Mengingat kebutuhan BBM Indonesia yang relatif sangat besar Petral kemudian mendirikan anak perusahaan yang bernama Pertamina Energy Services (PES) untuk memenuhi kebutuhan itu.
Sangat miris cadangan minyak bumi Indonesia tidak kalah jauh dari negara Arab Saudi, Indonesia yang tadinya sebagai negara peng'ekspor' akhirnya menjadi negera peng'import' BBM. Semua itu tak lepas dari kepentingan elit penguasa Orde Baru yang ingin mendapatkan rente sebagai "Makelar" import minyak. Inilah yang menyebabkan Pertamina enggan dan lalai memproduksi BBM, itu terbukti dengan tidak adanya eksplorasi sumur minyak baru dan pembangunan kilang-kilang minyak.

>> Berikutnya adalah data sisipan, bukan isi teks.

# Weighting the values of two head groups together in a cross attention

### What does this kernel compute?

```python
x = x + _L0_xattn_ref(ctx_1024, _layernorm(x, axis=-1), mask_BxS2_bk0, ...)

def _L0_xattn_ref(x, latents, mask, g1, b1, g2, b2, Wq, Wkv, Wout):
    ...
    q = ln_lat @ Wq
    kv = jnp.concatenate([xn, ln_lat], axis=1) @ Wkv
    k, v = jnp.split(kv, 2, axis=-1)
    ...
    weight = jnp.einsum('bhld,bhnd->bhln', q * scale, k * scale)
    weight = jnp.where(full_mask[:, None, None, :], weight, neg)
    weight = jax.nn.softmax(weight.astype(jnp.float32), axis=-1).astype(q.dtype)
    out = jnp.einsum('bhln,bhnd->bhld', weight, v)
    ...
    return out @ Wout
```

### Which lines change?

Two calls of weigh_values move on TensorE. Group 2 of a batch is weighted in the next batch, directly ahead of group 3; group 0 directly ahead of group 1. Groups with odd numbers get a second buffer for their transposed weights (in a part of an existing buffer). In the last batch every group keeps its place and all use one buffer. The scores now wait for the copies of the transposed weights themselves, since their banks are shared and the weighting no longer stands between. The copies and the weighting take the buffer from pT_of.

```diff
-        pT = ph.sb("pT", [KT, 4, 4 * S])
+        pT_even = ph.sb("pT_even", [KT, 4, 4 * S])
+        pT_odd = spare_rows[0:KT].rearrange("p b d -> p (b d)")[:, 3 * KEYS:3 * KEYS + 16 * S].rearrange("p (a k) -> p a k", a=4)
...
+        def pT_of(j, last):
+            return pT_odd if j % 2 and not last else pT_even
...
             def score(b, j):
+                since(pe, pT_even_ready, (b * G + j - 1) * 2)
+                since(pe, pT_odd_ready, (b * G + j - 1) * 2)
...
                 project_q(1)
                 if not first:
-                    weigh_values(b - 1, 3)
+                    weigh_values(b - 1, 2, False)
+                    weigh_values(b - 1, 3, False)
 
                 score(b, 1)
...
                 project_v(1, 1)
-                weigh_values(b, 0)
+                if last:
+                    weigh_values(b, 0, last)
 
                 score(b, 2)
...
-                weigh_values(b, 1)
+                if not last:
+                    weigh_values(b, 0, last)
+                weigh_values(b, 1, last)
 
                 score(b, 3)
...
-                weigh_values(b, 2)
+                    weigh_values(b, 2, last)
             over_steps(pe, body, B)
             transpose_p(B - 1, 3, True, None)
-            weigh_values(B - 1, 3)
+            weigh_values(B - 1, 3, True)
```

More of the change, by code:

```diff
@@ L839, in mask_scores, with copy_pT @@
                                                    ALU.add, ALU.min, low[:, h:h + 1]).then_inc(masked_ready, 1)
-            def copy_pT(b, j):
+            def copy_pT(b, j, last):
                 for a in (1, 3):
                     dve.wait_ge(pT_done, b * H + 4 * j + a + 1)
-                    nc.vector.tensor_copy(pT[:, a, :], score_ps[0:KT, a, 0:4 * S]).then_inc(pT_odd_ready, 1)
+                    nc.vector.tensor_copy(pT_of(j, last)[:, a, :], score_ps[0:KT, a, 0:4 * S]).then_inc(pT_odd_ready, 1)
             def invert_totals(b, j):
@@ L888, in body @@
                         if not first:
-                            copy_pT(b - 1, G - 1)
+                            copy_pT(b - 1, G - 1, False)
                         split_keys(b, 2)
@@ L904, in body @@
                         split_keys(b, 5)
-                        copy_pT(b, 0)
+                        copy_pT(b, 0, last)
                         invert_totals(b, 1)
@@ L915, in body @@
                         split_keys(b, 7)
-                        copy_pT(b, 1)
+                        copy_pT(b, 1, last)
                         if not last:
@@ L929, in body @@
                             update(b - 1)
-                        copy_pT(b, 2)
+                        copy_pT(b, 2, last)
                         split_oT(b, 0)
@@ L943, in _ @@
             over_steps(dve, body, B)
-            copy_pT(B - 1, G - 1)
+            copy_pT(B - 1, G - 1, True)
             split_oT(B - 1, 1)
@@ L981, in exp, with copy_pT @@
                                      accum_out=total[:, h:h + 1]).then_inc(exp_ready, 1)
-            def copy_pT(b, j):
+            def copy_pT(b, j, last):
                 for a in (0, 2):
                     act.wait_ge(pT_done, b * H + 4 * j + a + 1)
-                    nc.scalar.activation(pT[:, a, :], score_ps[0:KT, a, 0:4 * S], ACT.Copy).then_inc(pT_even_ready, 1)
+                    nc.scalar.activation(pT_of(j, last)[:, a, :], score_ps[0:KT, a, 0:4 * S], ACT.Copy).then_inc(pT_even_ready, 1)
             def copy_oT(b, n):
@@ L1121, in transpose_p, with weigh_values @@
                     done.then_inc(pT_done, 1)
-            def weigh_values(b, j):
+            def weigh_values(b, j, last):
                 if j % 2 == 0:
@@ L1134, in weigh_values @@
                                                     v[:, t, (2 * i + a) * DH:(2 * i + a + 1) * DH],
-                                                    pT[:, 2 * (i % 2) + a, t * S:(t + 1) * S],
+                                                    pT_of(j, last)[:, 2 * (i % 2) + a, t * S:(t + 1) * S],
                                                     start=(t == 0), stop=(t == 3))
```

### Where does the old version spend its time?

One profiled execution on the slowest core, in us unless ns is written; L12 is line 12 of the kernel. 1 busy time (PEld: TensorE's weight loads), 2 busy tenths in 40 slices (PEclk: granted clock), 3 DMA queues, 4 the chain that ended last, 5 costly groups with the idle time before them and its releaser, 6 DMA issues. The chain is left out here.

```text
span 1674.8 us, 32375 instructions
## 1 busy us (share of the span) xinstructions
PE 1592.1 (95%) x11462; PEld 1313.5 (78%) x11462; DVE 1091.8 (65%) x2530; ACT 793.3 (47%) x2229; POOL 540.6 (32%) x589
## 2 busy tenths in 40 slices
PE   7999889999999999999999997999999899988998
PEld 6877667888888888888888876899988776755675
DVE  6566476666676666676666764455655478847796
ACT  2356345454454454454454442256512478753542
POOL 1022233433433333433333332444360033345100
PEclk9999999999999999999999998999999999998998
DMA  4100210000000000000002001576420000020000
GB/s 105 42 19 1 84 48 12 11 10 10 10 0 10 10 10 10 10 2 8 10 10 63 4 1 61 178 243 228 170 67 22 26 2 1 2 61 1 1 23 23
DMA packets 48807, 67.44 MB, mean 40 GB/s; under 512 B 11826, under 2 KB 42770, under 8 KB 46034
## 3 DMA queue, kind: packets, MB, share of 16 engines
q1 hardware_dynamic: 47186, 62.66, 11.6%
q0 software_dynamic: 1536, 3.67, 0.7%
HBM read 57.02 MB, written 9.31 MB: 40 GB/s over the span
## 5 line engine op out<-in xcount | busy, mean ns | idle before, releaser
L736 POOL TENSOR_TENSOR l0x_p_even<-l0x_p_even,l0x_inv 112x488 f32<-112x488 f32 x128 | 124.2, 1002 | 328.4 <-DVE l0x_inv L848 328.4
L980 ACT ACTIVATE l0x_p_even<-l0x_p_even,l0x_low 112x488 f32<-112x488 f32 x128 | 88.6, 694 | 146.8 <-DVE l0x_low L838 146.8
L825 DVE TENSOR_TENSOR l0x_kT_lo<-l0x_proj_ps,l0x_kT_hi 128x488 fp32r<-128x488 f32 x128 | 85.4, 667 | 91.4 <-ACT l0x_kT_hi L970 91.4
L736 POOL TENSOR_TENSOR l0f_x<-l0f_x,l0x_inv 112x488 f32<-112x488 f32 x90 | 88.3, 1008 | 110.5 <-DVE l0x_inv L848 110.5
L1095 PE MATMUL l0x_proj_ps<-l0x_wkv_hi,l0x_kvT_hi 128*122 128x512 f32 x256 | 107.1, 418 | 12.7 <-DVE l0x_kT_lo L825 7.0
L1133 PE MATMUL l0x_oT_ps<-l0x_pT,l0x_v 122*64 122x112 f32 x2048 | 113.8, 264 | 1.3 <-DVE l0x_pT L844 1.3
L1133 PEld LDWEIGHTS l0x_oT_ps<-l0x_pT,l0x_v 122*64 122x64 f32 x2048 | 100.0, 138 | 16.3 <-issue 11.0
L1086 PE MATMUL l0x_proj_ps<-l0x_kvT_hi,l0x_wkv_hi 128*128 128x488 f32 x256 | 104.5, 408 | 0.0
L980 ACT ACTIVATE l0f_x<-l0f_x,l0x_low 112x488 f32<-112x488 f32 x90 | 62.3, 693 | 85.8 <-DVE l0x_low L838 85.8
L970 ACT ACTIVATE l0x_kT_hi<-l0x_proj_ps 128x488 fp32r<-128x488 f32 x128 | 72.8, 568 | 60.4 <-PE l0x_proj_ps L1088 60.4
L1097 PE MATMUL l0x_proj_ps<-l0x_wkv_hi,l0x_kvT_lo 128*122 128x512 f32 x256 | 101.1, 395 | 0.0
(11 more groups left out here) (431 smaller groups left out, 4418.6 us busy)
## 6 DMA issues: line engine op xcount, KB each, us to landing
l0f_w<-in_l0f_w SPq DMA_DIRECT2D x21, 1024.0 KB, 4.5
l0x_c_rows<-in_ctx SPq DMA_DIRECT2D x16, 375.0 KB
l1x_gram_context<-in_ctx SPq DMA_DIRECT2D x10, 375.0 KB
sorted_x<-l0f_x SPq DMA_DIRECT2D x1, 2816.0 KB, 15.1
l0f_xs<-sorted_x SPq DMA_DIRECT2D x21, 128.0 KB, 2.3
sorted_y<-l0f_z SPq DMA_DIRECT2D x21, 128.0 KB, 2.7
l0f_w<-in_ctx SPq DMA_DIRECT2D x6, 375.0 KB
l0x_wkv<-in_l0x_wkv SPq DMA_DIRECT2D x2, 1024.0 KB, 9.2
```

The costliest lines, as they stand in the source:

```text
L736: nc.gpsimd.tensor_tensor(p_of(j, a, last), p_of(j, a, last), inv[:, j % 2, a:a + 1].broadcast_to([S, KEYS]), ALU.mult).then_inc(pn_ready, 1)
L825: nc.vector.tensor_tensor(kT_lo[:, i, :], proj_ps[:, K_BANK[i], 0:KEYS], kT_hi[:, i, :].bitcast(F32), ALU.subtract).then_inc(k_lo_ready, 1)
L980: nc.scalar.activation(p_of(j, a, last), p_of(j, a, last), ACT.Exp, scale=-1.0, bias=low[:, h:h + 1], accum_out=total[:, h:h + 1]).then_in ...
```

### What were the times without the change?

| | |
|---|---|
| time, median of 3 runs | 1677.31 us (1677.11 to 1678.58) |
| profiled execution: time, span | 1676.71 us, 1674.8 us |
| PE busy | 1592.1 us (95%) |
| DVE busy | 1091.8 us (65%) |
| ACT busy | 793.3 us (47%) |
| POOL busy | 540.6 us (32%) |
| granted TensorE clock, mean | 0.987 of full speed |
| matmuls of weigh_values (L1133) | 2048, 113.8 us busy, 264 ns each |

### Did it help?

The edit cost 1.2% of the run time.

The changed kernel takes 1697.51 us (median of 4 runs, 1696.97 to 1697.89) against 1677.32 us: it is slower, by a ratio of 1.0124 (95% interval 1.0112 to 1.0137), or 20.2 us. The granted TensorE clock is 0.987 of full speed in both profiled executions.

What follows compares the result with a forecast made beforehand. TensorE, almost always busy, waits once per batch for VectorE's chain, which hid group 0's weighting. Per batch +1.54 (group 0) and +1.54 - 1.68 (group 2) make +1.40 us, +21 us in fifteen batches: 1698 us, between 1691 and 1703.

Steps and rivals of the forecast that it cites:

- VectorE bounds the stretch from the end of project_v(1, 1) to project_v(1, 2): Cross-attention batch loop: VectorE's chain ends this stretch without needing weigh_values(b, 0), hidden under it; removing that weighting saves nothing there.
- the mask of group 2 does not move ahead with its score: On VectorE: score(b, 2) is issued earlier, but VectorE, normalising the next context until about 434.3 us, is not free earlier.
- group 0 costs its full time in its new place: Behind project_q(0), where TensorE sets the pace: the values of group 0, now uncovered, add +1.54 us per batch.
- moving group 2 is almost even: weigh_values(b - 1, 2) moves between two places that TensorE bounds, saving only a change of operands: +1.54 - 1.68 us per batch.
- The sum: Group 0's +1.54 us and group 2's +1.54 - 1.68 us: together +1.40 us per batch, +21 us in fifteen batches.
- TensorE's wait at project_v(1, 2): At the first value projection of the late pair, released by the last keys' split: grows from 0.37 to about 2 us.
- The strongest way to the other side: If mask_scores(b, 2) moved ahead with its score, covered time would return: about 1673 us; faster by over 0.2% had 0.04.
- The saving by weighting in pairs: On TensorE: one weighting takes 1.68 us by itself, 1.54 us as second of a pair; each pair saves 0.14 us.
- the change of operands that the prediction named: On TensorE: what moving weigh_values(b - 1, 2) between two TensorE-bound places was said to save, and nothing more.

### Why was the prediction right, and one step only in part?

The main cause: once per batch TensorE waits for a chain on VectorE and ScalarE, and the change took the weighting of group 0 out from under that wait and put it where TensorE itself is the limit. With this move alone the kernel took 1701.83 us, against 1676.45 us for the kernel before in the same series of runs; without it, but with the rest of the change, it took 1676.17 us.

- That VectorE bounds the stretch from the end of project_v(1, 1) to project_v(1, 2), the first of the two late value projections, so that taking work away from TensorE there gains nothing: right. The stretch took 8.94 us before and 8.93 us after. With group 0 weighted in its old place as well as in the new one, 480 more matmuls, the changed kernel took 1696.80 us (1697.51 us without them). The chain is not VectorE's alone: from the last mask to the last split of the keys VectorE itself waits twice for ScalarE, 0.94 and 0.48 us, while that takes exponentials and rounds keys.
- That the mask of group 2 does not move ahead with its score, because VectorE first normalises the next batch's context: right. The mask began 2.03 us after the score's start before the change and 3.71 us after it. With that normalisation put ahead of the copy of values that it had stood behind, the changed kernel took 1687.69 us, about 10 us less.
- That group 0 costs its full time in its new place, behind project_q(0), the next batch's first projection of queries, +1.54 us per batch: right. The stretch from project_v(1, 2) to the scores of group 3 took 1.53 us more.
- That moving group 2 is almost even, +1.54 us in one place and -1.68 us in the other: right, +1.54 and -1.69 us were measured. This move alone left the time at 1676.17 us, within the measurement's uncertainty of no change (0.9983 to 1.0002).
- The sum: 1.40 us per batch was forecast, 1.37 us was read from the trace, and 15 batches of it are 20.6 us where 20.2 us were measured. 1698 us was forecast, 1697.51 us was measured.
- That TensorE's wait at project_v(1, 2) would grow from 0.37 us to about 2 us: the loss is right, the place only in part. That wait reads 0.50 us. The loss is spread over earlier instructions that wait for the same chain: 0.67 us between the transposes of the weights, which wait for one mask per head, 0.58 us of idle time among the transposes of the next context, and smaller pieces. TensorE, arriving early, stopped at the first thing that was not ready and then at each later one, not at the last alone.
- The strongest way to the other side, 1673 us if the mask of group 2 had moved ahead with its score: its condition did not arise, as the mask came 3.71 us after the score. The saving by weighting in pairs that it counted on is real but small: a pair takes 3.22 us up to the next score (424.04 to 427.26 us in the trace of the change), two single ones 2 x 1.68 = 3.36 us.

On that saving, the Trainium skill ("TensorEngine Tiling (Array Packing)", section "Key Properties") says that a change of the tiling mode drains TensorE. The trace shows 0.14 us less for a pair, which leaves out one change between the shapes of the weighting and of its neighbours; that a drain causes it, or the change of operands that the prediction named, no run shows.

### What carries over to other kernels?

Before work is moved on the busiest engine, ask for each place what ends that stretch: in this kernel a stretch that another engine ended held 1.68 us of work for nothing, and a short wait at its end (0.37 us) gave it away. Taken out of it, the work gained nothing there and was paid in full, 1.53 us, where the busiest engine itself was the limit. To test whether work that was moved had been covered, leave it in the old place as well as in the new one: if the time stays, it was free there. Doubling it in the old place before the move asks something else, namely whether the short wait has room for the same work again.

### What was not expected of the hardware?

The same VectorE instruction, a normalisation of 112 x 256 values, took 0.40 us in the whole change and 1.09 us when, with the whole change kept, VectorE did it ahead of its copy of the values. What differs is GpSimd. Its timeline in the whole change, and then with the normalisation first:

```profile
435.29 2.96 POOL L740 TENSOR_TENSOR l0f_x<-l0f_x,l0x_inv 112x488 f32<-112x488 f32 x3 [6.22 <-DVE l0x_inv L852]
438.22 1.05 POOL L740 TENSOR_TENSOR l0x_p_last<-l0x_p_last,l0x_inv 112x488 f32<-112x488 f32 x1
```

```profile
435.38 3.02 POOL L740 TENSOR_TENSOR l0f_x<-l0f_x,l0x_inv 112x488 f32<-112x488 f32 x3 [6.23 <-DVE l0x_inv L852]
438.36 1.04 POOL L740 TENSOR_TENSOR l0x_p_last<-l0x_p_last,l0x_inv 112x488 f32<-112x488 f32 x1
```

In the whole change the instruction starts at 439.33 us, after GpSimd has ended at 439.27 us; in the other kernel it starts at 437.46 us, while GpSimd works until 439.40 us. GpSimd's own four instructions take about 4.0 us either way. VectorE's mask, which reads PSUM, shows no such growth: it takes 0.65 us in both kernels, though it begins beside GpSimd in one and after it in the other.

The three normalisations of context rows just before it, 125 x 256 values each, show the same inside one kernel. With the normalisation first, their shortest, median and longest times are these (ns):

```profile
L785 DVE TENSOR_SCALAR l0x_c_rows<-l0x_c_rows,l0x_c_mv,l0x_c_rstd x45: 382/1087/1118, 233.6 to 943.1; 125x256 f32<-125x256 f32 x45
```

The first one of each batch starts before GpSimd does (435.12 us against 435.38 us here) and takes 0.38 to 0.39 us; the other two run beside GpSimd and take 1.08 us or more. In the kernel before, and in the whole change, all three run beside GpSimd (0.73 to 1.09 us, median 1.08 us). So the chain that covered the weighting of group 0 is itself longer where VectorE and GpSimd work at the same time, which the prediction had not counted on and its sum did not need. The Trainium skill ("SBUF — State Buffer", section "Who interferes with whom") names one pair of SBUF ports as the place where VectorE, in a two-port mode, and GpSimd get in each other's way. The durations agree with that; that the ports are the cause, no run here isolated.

Pemerintahan Orba tumbang di th 98, pergantian presiden berulang kali namun kondisi dan keadaan PETRAL dan PES tidak berubah. Begitupun di era pemerintahan SBY yang memahami dan mengerti sepenuhnya permasalahan PT Pertamina dengan mafia migas yang ada didalamnya. Seperti kita ketahui bersama bahwa SBY adalah sosok yang arif dan bijak serta santun enggan mencampuri soal tersebut, buat apa susah, lebih baik meneruskan tradisi pendahulunya dan pemerintahannya dijamin pasti aman dari gangguan.

Akhirnya PETRAL dibubarkan oleh presiden Jokowi pada tanggal 13 Mei 2015, sehingga membuat Pertamina dapat menghemat Rp 250 miliar per hari. Secara otomatis hal itu menghancurkan ladang-ladang bisnis haram dan menghilangkan peran para mafia makelar dalam pengadaan migas selama ini.

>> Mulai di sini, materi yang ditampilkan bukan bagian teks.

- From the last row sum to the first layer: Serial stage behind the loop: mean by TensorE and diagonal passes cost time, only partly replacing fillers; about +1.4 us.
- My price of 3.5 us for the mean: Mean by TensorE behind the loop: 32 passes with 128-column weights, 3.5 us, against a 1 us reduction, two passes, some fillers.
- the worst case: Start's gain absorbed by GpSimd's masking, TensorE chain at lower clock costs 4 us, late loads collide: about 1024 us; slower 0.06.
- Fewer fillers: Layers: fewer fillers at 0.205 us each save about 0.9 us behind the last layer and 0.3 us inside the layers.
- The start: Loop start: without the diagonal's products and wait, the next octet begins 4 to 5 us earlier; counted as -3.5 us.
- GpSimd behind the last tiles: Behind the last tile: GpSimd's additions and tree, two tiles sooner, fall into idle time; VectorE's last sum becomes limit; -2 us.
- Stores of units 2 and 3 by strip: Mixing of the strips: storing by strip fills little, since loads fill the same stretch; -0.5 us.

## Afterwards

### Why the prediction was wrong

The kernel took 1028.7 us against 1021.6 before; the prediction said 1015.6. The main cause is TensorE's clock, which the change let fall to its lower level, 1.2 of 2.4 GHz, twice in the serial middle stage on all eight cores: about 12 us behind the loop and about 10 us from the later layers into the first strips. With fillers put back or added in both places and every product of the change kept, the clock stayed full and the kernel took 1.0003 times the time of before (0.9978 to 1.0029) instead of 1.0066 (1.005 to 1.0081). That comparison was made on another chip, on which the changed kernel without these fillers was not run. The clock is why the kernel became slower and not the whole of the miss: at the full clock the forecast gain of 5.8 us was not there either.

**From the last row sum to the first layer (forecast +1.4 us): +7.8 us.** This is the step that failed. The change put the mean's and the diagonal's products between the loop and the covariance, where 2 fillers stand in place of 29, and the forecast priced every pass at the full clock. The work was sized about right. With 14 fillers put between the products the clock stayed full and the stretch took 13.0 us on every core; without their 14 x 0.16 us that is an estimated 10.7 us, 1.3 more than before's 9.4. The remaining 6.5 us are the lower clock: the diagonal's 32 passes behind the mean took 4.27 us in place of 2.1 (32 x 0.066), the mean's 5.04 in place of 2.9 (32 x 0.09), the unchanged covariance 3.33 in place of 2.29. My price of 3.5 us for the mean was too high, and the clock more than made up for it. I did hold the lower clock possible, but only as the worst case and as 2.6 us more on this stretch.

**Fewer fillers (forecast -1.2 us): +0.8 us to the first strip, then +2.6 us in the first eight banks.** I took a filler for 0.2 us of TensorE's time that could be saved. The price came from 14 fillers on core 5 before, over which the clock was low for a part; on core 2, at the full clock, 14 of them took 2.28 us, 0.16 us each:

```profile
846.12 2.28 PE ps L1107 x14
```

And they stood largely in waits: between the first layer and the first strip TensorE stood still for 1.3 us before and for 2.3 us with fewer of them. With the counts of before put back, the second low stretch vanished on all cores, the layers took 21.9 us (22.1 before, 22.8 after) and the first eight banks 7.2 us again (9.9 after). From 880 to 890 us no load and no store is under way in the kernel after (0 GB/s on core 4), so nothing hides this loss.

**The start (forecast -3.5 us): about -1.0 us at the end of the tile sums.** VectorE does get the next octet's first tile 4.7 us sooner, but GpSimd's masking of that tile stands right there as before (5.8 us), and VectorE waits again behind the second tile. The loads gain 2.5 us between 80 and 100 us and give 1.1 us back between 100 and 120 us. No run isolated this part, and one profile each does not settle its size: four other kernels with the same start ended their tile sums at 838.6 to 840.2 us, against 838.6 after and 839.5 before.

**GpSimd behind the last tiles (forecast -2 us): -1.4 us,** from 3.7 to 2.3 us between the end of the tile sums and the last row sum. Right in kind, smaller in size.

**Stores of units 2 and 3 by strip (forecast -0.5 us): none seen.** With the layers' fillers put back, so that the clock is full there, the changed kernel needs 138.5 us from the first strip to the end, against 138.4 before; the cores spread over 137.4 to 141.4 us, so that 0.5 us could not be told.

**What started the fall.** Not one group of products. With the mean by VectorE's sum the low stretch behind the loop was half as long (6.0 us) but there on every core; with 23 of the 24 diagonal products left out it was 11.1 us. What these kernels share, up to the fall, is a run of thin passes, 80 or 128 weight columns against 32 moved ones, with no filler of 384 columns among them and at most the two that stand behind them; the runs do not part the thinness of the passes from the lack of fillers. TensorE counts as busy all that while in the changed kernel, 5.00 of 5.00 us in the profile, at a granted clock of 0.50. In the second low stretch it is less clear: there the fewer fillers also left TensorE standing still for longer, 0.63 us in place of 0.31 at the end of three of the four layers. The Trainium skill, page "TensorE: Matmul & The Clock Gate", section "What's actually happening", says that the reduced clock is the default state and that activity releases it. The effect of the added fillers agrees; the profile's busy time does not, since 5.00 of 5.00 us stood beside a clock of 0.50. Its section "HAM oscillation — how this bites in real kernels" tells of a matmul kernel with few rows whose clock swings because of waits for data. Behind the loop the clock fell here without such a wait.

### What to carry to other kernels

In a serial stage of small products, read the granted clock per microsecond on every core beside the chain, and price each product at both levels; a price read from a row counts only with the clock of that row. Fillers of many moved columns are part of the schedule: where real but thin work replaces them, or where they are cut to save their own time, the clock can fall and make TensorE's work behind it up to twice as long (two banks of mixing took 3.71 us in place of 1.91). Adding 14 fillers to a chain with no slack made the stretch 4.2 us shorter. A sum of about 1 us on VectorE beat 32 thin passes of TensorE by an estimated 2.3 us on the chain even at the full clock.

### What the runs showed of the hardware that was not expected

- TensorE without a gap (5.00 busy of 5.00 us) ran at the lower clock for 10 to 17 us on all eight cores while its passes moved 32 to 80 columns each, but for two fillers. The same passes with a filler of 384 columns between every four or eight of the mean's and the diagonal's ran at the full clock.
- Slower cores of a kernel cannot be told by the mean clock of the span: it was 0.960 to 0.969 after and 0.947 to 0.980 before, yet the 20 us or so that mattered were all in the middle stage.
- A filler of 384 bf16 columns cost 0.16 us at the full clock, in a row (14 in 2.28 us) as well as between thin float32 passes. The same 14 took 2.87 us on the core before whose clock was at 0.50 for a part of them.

Pembubaran itu adalah "kesalahan fatal" Jokowi dimata para penguasa trah Cendana dan Cikeas sehingga membuat mereka marah besar. Tindakan itu harus dibalas namun mereka sadar tidaklah mungkin berhadap-hadapan secara langsung, dengan dana besar mereka tak segan membayar para gelandangan politik dan ormas-ormas bahkan ada ormas keagamaan untuk membuat kekacauan yang ujung-ujungnya akan dimanfaatkan untuk melengserkan Jokowi.

Penyerangan itu dilakukan pada setiap celah dan kesempatan yang dianggap sebagai kesalahan Jokowi, dengan cara menyebarkan fitnah, agitasi adu domba, isue anti Islam, dzalim kepada Ulama, antek aseng asing bahkan komunisme. Pokoknya semua cara dihalalkan persis tindakan PKI.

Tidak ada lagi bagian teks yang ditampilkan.